Start of Dataset content

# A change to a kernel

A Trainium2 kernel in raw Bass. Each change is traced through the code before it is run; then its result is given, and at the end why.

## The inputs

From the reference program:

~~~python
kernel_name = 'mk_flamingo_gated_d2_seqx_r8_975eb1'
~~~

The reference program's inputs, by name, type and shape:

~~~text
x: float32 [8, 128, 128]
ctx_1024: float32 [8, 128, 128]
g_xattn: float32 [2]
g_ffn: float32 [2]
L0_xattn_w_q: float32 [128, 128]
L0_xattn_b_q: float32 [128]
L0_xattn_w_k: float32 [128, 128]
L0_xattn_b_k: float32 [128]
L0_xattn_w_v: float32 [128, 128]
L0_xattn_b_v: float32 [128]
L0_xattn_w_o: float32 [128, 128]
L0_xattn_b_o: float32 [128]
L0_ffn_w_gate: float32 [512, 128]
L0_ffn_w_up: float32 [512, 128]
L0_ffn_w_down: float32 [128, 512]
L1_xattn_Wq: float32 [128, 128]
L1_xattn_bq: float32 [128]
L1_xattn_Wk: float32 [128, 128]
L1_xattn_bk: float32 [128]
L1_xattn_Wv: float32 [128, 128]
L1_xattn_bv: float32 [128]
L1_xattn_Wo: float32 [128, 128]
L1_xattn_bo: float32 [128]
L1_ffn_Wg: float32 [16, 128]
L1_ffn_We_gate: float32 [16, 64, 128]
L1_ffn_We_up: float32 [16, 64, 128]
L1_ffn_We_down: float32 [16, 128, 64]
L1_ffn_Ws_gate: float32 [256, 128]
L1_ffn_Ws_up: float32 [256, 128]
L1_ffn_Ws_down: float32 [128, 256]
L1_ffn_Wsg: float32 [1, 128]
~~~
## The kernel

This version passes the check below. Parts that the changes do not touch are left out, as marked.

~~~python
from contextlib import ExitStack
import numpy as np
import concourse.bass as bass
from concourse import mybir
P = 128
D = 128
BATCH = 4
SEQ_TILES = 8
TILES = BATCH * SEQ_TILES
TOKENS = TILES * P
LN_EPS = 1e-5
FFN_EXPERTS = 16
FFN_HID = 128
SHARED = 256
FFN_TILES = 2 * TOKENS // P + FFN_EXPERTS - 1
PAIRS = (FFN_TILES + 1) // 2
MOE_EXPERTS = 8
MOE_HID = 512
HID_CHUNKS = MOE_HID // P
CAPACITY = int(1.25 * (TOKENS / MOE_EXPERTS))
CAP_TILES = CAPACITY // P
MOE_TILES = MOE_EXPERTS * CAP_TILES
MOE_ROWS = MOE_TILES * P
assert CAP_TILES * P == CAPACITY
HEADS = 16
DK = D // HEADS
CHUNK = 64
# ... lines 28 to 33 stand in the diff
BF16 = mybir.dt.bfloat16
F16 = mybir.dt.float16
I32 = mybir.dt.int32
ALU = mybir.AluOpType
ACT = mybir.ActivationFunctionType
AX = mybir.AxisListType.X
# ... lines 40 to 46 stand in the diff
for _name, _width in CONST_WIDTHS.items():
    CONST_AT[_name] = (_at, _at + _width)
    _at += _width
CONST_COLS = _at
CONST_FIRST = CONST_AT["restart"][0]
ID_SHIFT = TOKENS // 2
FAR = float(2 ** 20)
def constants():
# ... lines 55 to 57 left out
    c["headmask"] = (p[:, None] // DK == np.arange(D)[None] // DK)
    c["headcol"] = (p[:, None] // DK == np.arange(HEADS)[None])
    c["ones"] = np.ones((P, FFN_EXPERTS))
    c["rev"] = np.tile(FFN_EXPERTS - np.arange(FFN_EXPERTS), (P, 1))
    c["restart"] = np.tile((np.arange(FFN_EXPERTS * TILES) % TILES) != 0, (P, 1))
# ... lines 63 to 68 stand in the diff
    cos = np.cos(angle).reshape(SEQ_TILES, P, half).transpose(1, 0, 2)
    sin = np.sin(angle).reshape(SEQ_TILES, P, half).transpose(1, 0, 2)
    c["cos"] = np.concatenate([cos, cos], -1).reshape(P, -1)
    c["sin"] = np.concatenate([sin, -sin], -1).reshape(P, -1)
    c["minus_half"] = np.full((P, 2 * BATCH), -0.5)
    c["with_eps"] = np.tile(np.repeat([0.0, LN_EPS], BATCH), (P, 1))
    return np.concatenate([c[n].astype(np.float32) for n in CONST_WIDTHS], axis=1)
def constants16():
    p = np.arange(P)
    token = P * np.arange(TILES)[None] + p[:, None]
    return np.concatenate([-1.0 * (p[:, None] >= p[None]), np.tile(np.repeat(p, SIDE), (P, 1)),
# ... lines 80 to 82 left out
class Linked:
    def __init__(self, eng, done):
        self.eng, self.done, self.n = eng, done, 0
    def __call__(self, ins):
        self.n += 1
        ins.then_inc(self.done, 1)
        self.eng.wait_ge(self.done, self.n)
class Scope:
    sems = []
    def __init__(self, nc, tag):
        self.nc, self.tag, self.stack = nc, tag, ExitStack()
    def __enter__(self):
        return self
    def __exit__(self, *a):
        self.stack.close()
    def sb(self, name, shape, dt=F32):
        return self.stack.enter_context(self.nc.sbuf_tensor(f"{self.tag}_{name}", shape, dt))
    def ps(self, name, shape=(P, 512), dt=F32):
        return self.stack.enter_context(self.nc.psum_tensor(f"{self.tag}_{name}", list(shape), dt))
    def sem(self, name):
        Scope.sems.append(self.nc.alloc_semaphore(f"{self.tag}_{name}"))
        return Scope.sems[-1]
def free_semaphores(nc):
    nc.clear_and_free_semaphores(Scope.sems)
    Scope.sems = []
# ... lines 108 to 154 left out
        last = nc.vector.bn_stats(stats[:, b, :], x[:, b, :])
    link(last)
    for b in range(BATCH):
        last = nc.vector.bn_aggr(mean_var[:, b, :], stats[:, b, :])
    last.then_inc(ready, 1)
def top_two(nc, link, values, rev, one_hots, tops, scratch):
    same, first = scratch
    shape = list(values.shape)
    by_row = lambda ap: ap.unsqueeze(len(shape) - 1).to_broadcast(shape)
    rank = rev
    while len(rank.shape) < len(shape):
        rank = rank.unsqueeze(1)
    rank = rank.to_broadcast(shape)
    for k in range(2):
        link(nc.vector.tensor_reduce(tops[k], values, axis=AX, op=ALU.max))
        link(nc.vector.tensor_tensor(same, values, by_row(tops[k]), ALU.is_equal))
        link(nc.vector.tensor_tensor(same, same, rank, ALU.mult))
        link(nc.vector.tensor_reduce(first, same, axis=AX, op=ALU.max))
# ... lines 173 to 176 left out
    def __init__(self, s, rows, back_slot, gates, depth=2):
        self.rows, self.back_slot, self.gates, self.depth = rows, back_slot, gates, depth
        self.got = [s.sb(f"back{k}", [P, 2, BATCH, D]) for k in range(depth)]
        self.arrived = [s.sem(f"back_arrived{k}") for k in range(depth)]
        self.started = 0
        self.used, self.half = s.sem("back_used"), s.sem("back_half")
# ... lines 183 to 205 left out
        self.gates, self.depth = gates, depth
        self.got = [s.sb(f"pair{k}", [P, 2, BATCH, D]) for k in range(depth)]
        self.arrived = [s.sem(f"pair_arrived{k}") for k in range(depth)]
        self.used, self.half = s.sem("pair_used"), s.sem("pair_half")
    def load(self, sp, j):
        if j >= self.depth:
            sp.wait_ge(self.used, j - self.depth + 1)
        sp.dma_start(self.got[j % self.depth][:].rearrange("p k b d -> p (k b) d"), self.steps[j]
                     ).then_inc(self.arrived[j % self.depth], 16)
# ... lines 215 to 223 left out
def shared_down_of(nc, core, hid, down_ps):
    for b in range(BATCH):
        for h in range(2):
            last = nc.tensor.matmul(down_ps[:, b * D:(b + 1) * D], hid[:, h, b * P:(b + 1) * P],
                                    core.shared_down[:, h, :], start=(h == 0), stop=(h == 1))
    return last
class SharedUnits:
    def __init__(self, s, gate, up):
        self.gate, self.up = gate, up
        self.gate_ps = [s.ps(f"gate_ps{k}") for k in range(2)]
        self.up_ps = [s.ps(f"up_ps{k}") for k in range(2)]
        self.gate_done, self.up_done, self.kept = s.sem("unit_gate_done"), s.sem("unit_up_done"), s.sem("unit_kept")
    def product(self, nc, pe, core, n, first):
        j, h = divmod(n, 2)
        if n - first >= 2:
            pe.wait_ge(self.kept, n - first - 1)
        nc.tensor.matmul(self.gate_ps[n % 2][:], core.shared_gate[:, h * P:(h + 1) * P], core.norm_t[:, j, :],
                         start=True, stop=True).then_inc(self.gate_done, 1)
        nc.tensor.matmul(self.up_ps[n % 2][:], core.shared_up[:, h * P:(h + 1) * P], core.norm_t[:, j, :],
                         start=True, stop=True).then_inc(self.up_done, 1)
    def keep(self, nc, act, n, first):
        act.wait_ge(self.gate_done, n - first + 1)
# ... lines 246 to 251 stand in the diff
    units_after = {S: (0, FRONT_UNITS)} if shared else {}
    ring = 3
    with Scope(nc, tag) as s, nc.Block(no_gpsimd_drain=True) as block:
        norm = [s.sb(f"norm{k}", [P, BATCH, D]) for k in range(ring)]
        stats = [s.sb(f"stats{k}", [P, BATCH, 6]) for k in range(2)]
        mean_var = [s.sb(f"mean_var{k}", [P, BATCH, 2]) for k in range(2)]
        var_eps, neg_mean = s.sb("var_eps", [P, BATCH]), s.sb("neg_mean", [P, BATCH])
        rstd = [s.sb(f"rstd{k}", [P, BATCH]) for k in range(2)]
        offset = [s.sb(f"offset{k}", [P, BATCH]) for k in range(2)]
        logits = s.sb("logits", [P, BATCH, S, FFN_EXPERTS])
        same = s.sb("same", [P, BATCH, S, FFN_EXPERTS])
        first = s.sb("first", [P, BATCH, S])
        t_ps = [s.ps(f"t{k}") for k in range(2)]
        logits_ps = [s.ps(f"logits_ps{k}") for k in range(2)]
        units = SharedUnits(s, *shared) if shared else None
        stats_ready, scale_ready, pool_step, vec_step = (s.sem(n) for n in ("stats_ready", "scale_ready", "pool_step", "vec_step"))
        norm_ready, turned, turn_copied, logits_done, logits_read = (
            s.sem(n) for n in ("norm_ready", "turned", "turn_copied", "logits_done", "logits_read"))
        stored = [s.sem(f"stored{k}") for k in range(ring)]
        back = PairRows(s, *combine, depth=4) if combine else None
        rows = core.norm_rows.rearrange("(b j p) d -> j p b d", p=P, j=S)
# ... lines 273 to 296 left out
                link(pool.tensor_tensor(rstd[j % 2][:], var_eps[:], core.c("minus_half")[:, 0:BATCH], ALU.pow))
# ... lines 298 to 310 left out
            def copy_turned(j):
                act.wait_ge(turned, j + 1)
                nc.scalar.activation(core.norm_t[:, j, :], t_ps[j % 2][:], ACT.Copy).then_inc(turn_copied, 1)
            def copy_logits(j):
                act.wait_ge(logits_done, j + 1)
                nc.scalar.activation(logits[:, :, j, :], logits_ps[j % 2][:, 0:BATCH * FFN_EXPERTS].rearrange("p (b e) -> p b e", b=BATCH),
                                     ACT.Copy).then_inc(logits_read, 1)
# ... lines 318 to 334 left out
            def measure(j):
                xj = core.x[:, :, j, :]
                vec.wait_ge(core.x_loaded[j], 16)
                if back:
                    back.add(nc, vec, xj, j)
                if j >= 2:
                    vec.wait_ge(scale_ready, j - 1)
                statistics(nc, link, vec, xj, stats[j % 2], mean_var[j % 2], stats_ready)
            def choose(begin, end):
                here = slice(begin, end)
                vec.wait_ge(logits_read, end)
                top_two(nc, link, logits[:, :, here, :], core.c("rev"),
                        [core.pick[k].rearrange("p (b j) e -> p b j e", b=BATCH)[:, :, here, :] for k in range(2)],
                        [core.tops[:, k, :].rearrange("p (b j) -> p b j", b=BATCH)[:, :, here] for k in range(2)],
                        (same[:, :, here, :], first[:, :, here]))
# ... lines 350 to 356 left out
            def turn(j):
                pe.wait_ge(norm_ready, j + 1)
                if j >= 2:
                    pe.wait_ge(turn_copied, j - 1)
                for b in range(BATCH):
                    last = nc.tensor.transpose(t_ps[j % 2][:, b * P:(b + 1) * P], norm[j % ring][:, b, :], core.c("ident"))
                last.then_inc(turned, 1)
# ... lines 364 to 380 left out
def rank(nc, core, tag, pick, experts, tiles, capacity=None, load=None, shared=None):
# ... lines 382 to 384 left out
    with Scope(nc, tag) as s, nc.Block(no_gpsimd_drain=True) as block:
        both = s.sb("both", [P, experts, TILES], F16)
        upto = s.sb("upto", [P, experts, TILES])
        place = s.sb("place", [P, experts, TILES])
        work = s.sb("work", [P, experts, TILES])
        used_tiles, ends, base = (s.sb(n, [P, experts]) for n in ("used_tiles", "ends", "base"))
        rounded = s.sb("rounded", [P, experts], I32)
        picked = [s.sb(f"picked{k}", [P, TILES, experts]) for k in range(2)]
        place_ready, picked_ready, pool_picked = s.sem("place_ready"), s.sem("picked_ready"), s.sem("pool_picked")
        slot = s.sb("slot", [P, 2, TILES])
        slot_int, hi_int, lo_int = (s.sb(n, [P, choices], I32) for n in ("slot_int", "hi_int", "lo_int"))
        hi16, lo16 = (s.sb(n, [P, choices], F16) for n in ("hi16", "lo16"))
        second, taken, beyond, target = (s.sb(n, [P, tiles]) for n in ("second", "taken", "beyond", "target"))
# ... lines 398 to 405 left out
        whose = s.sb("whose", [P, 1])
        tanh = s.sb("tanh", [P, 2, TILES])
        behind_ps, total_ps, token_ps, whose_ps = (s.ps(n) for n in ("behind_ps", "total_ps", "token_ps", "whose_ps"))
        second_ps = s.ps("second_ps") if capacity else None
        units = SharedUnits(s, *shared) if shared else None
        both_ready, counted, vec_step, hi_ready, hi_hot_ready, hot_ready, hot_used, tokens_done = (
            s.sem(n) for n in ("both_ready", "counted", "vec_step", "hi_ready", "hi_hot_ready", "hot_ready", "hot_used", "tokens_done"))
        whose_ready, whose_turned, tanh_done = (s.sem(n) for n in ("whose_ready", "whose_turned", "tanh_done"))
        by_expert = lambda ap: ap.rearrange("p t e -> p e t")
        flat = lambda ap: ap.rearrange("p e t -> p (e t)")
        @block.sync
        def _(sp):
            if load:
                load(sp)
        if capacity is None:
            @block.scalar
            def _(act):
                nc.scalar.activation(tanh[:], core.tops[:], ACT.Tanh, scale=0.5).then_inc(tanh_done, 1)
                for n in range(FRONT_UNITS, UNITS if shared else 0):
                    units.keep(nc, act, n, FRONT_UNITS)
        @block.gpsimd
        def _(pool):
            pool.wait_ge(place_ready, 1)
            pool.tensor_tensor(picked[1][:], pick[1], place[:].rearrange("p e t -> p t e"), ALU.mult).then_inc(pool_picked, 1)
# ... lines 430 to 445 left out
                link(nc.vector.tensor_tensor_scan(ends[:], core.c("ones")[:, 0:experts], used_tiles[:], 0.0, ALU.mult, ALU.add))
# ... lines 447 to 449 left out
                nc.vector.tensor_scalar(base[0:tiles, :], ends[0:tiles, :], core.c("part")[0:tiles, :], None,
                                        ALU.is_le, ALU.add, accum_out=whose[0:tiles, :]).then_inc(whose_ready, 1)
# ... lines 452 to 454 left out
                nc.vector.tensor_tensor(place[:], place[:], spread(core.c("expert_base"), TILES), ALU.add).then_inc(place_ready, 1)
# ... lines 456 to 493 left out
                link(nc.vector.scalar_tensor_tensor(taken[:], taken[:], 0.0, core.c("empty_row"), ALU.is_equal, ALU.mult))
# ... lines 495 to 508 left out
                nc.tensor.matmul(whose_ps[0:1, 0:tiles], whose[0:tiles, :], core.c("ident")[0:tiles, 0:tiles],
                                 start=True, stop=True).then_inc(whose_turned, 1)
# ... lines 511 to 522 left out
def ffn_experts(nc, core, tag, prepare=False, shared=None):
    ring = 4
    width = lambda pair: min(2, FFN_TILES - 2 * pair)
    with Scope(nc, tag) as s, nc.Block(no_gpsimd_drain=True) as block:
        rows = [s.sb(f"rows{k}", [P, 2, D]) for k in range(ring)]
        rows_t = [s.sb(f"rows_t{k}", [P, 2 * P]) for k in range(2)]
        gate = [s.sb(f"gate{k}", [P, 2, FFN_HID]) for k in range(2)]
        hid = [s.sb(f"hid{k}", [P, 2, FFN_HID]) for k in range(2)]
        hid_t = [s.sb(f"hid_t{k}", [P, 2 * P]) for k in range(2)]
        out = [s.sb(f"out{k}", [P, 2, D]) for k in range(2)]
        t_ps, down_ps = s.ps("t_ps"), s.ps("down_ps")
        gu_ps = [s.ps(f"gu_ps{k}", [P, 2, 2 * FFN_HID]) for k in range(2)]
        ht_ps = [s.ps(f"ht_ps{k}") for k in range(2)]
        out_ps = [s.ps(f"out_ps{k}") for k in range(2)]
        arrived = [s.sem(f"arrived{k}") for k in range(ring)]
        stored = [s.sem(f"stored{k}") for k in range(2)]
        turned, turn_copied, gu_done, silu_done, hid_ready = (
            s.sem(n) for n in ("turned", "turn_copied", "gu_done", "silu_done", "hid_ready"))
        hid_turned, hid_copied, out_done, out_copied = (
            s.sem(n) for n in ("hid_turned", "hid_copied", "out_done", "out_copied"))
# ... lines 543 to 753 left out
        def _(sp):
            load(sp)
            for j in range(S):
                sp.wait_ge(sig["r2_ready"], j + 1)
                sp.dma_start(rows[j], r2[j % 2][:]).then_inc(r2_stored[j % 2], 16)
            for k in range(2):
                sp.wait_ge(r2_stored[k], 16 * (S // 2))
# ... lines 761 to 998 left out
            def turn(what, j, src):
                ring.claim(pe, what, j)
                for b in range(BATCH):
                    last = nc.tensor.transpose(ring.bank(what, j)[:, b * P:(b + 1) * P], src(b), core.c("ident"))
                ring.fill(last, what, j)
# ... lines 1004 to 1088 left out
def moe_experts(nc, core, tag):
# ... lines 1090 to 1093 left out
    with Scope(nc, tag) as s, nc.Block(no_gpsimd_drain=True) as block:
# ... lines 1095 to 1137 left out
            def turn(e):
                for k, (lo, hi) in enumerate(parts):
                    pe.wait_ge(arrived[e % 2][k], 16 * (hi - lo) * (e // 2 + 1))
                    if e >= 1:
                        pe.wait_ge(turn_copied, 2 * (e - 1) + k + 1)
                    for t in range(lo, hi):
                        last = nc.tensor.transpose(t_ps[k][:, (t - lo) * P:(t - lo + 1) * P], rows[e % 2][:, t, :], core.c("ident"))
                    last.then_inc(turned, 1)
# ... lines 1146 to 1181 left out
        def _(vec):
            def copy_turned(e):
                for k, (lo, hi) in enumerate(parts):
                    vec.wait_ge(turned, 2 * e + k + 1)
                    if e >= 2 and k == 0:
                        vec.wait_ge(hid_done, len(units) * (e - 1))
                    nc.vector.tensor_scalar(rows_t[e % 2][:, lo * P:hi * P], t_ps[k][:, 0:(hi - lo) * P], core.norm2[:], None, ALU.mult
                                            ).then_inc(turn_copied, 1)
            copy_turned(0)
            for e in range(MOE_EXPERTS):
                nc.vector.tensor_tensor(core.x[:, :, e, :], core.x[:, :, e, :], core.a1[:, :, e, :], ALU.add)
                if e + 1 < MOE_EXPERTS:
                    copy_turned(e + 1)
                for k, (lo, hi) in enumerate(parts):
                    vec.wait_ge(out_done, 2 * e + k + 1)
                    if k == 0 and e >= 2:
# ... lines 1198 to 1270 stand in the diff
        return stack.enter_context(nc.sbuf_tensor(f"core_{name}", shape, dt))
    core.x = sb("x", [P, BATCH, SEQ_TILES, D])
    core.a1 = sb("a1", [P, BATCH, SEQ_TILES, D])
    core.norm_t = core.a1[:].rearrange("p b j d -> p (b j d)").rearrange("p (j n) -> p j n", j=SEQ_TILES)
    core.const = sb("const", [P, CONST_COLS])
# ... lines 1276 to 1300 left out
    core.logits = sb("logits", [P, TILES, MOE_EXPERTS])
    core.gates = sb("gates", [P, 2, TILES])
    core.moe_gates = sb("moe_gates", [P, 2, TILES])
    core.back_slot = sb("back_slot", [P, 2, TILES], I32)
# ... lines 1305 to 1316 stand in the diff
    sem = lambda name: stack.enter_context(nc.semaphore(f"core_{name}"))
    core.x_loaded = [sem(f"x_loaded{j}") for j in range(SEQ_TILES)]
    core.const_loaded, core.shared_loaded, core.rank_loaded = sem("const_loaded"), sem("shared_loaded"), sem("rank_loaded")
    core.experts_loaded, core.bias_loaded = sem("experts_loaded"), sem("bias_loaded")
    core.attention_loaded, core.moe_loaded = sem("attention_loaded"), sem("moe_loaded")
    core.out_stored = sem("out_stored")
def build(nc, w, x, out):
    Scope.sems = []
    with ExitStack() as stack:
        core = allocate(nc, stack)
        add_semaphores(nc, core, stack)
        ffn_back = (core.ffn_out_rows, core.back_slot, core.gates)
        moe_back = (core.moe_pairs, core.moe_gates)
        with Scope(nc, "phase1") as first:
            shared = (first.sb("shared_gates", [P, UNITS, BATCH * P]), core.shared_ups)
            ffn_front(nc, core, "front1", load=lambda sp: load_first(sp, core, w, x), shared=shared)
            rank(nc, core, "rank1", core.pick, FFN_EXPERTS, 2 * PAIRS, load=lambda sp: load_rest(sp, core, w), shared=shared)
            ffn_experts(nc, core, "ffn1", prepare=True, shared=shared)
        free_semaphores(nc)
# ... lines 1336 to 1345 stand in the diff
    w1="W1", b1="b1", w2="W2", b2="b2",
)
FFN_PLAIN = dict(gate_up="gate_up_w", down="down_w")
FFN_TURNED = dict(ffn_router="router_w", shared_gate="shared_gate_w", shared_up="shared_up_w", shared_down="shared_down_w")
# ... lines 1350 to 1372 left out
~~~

End of Dataset content

> Work to complete
Within the material, find all lines that hold the word "stand" and show them.

> Written reply
# ... lines 28 to 33 stand in the diff
# ... lines 40 to 46 stand in the diff
# ... lines 63 to 68 stand in the diff
# ... lines 246 to 251 stand in the diff
# ... lines 1198 to 1270 stand in the diff
# ... lines 1305 to 1316 stand in the diff
# ... lines 1336 to 1345 stand in the diff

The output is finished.